**INFORMATION SUPPLIED:**
BEGIN
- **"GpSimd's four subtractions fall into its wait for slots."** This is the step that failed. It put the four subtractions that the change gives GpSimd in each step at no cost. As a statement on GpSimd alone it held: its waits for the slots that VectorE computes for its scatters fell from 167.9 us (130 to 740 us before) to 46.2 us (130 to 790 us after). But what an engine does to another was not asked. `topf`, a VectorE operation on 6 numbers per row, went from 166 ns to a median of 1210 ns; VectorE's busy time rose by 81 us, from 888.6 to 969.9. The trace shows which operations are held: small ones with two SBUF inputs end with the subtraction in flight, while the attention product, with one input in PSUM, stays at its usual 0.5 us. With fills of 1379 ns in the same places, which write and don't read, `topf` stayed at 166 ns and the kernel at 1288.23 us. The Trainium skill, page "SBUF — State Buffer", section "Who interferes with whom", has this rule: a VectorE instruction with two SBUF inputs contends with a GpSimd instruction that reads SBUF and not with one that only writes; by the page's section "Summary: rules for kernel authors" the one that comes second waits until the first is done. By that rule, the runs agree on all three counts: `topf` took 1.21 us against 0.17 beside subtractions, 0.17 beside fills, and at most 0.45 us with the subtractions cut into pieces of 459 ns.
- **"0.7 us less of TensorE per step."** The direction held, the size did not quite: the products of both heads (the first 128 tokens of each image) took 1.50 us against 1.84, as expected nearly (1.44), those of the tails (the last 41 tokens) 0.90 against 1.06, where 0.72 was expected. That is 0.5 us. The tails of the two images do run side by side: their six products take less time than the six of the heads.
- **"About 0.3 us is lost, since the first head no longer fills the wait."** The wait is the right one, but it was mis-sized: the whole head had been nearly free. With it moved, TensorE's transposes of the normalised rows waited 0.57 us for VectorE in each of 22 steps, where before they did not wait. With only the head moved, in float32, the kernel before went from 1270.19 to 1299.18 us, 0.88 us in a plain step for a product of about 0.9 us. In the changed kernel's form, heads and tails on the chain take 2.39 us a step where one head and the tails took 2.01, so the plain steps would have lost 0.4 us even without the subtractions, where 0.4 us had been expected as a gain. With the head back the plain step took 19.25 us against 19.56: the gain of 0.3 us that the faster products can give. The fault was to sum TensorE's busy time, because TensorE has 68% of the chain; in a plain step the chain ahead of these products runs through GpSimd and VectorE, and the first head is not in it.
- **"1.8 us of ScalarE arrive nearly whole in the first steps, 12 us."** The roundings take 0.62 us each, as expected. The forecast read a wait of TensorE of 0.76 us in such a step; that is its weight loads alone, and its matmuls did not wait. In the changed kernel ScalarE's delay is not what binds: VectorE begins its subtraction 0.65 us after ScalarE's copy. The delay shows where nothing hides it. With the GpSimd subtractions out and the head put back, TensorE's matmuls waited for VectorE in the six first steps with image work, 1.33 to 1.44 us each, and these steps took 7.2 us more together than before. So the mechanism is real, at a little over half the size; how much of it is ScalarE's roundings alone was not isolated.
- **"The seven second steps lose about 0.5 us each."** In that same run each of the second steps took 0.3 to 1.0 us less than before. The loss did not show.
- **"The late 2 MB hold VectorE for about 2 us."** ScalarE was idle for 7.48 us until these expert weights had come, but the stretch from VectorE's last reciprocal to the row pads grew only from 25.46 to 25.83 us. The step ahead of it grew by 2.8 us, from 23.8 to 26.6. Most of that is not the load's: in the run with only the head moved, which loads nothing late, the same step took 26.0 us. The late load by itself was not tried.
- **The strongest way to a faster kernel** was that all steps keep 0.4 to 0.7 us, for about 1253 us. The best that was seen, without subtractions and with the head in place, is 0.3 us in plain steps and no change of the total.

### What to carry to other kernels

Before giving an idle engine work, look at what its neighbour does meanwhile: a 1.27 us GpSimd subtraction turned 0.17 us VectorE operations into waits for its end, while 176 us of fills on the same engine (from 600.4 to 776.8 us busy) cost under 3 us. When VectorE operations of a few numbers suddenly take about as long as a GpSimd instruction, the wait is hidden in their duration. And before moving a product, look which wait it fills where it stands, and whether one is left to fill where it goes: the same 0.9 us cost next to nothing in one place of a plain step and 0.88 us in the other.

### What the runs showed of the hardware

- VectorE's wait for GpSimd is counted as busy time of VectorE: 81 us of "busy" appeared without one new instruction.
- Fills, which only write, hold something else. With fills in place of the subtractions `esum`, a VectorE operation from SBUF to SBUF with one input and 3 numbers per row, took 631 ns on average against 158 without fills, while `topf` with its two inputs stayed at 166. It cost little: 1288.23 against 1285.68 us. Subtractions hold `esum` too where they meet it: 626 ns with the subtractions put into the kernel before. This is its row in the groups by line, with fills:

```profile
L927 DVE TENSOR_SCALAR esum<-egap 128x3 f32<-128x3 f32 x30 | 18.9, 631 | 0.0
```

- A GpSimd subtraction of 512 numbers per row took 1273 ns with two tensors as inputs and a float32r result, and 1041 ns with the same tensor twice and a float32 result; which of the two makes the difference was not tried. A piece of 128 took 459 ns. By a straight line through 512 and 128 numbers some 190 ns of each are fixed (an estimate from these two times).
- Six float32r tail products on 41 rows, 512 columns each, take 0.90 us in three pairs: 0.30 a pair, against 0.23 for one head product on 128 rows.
END
**ASSIGNED TASK:** In the material above, transcribe exactly the lines beginning at the one with "did not show." and ending at the one with "- VectorE's wait", both included.

**THE COMPLETED TASK:**
- **"The seven second steps lose about 0.5 us each."** In that same run each of the second steps took 0.3 to 1.0 us less than before. The loss did not show.
- **"The late 2 MB hold VectorE for about 2 us."** ScalarE was idle for 7.48 us until these expert weights had come, but the stretch from VectorE's last reciprocal to the row pads grew only from 25.46 to 25.83 us. The step ahead of it grew by 2.8 us, from 23.8 to 26.6. Most of that is not the load's: in the run with only the head moved, which loads nothing late, the same step took 26.0 us. The late load by itself was not tried.
- **The strongest way to a faster kernel** was that all steps keep 0.4 to 0.7 us, for about 1253 us. The best that was seen, without subtractions and with the head in place, is 0.3 us in plain steps and no change of the total.

### What to carry to other kernels

Before giving an idle engine work, look at what its neighbour does meanwhile: a 1.27 us GpSimd subtraction turned 0.17 us VectorE operations into waits for its end, while 176 us of fills on the same engine (from 600.4 to 776.8 us busy) cost under 3 us. When VectorE operations of a few numbers suddenly take about as long as a GpSimd instruction, the wait is hidden in their duration. And before moving a product, look which wait it fills where it stands, and whether one is left to fill where it goes: the same 0.9 us cost next to nothing in one place of a plain step and 0.88 us in the other.

### What the runs showed of the hardware

- VectorE's wait for GpSimd is counted as busy time of VectorE: 81 us of "busy" appeared without one new instruction.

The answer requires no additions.